Chromatin is the DNA-protein complex that makes up chromosomes. The major protein component of chromatin is the nucleosome octamer. One of the four proteins that make up the nucleosome octamer is histone H4. The particular interest in histone H4 stems from the fact that it is acetylated in several important processes, including gene activation, chromatin assembly and during spermatogenesis the histone replacement by protamine . Two of these processes are described below: gene activation and chromatin assembly. Evidence for the fundamental biological importance of histone H4 acetylation is not limited to Drosophila, but has been gleaned from studies in yeast, ciliates, Drosophila, frogs and mammals. Histone acetylation is an evolutionarily conserved process that performs conserved biological functions.
Gene activation: Histone acetylation plays an active role in facilitating the entry of transcription factors into nucleosomal DNA. The idea that acetylated histones are associated with transcriptionally active chromatin is more than three decades old. However, only in the past decade have experimental systems been sufficiently refined to provide convincing evidence.
Chromatin assembly: controlling gene accessibility to transcription factors is not the only role for histone H4 acetylation in cell biology. Acetylation is involved in the assembly of histones into nucleosomes. The cytoplasmic enzyme histone transacetylase B (HAT B) is involved in the evolutionarily conserved acetylation of newly synthesized histone H4 protein on lysine 12.
Chromatin is essential for genome packaging and regulation.

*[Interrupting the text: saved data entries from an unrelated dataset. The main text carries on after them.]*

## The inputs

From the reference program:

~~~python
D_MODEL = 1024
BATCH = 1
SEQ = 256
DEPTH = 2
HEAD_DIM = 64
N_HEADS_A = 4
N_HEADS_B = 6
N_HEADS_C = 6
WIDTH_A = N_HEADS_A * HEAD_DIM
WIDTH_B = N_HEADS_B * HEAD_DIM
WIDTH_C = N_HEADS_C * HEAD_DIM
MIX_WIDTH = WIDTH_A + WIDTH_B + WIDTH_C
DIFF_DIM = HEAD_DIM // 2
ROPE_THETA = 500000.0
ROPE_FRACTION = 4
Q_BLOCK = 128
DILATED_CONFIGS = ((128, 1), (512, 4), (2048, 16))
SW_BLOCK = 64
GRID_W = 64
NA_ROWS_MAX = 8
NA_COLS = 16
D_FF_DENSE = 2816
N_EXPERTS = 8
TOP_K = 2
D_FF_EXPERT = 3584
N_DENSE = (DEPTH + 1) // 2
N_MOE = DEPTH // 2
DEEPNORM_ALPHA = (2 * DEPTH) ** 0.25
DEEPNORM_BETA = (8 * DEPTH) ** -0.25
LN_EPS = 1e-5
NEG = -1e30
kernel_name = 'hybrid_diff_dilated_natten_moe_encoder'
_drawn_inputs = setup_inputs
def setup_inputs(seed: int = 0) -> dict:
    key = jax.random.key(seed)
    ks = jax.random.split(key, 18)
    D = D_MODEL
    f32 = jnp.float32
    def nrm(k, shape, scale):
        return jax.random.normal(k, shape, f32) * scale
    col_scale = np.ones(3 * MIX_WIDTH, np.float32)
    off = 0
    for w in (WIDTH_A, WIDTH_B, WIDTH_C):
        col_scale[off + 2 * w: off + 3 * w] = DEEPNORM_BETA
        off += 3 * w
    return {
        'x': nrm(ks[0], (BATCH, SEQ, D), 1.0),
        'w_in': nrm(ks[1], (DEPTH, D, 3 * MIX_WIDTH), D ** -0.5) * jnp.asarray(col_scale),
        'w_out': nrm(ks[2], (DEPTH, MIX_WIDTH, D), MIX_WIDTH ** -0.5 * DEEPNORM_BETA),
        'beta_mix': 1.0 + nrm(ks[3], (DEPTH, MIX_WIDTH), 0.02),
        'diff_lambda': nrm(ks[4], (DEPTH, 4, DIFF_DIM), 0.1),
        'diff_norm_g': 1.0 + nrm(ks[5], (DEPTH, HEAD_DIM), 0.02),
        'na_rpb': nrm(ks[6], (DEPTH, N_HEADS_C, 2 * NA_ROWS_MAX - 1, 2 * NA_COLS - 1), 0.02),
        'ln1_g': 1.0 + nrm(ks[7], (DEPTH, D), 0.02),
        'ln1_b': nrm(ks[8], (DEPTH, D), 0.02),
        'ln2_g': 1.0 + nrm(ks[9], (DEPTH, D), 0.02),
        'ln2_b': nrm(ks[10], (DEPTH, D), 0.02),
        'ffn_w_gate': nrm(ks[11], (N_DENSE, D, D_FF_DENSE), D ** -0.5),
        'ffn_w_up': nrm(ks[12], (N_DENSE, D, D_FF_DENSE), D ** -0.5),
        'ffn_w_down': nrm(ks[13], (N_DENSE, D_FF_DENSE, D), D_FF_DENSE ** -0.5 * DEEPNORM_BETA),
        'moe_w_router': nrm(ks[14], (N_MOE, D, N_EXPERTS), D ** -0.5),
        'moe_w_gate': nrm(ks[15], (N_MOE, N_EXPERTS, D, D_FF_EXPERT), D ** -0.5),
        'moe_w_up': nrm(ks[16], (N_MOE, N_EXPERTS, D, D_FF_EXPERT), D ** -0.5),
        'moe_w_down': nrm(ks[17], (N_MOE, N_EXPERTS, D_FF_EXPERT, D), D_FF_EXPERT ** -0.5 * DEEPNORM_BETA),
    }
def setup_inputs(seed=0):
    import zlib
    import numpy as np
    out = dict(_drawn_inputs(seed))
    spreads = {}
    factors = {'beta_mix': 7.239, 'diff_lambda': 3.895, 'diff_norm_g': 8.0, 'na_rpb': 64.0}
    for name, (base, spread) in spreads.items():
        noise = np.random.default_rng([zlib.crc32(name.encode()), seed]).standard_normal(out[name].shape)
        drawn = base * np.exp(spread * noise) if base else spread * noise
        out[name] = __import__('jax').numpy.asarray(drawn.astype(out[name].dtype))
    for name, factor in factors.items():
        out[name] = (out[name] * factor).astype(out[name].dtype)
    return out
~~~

The basic unit of chromatin is the nucleosome, which consists of 147 DNA base pairs wrapped around a histone octamer, which contains two copies of each of histone H3 protein, histone H4 protein, histone H2A protein, and histone H2B protein. A fifth "linker histone", H1, dynamically binds DNA located between histone octamers in a subset of nucleosomes. Histones not only provide a binding platform for DNA; they are also actively involved in DNA-related processes such as transcription. One mechanism by which histones perform these functions is through post-translational modifications.

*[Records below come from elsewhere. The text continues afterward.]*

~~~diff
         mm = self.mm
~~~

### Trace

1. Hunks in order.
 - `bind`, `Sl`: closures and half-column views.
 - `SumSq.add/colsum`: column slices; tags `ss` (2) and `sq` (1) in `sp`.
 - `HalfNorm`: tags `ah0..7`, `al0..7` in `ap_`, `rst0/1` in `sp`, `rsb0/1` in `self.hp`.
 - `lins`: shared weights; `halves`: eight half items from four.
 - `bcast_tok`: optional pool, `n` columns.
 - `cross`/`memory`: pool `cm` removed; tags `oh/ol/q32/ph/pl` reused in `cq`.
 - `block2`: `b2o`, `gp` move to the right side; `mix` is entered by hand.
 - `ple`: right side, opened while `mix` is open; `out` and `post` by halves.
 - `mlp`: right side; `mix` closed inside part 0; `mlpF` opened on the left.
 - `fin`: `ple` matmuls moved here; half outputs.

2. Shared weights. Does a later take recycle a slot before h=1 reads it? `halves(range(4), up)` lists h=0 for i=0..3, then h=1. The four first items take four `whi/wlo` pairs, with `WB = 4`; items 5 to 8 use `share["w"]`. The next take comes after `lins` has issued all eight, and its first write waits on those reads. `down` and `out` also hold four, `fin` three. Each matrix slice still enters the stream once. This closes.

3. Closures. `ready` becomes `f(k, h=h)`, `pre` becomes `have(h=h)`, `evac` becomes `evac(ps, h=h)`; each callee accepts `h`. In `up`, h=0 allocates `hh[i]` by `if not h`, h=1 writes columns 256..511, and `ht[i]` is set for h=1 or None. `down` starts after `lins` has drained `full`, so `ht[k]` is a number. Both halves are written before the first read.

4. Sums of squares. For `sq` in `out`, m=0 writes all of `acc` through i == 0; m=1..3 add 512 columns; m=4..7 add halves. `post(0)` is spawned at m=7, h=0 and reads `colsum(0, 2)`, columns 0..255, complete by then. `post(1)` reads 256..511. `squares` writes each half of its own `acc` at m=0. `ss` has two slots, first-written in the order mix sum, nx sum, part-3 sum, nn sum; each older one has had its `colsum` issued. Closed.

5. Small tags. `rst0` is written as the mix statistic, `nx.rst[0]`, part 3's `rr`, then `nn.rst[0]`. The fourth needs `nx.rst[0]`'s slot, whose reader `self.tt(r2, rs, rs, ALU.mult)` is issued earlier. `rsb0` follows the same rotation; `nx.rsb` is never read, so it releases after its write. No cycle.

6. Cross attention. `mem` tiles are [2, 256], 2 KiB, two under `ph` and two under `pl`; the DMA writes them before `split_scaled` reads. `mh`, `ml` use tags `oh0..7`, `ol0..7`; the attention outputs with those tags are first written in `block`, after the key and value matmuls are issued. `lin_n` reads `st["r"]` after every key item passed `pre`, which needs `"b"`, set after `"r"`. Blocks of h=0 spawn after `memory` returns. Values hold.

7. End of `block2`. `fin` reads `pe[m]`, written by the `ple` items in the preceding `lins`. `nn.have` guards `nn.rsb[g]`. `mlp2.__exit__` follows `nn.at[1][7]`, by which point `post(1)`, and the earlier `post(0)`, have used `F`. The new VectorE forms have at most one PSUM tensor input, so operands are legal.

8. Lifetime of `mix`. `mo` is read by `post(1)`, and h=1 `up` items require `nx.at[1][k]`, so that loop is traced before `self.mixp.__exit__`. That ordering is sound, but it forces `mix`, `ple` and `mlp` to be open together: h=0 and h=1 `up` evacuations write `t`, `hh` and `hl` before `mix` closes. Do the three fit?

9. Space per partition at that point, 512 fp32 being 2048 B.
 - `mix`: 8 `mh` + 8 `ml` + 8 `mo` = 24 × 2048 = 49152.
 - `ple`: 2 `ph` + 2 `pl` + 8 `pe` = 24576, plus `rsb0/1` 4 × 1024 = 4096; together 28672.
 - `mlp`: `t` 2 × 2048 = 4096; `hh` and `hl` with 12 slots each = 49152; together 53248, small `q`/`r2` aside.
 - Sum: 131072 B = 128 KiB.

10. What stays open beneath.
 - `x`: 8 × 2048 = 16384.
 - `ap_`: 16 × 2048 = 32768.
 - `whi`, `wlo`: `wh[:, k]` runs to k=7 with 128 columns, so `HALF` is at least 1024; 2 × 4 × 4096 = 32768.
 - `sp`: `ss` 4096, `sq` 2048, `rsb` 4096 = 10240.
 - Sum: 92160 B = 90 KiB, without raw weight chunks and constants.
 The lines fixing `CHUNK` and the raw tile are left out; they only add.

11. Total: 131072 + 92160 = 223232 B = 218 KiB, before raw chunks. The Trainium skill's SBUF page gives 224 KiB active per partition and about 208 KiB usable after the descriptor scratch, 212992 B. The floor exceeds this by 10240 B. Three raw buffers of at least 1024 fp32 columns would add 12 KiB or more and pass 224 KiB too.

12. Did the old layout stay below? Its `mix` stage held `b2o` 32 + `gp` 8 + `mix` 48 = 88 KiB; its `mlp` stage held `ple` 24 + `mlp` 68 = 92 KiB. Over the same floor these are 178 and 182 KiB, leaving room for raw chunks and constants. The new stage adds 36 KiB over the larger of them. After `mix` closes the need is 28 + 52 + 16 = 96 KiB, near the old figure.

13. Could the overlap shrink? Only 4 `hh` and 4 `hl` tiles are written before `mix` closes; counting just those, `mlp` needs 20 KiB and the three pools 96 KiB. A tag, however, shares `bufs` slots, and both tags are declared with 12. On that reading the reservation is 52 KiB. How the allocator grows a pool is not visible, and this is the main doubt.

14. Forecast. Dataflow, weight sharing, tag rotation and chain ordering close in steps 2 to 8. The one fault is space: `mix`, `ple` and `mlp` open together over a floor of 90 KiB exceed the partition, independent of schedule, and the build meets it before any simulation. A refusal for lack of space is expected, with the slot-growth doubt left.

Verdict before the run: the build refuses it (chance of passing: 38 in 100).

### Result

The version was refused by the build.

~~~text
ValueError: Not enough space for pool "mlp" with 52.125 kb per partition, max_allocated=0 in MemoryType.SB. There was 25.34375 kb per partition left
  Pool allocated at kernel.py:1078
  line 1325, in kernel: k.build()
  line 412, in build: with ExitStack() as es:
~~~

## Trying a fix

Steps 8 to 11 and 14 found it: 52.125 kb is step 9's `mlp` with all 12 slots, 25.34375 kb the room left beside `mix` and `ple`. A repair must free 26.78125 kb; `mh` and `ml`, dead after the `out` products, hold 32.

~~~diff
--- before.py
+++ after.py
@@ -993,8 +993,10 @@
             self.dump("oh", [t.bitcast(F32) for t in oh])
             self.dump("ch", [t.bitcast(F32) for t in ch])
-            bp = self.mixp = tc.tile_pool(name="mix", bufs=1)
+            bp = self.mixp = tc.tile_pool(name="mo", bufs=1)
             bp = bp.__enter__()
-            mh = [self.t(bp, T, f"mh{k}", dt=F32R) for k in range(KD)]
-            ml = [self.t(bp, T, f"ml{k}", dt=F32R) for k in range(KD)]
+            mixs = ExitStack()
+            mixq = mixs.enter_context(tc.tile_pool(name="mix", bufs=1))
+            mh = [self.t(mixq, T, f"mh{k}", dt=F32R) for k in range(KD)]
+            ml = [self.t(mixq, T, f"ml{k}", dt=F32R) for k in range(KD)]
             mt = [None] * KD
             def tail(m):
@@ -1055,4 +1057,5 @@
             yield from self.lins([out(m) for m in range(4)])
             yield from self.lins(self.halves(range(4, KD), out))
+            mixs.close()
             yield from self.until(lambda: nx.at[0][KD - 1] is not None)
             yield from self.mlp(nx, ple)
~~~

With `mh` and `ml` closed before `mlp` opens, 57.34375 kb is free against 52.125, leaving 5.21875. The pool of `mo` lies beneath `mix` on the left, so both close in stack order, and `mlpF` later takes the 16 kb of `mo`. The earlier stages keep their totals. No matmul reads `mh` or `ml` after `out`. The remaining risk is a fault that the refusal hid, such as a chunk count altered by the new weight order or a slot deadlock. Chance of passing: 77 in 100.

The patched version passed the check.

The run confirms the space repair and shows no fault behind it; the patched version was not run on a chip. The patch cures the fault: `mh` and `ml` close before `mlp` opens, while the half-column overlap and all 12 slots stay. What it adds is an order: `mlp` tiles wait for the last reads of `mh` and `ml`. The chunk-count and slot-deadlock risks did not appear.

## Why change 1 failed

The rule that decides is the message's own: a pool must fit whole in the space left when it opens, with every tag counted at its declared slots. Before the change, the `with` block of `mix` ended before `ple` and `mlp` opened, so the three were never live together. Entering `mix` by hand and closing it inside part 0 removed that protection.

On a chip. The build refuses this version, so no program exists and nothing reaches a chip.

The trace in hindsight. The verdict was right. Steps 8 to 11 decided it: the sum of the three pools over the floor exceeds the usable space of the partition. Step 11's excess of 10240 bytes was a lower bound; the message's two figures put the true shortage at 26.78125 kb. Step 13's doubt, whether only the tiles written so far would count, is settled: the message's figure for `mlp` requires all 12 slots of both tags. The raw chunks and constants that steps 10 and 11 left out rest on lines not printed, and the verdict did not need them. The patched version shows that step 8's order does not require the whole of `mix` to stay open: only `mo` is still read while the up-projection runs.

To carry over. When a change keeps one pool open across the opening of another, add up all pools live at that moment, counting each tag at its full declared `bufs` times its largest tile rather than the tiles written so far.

Over the past 20 years, more than 20 PTMs have been identified on histones, including acetylation, methylation, phosphorylation, ubiquitination, and crotonylation. Among these PTMs, 12 were added to lysine residues. N-terminal flexible "tail" domains are the most heavily modified parts of histones, presumably because they are more accessible to histone-modifying enzymes than other domains. However, PTMs have also been detected in the globular core domains of histones. Histone PTMs are thought to regulate chromatin structure and gene expression either directly or by recruiting specific chromatin-associated proteins.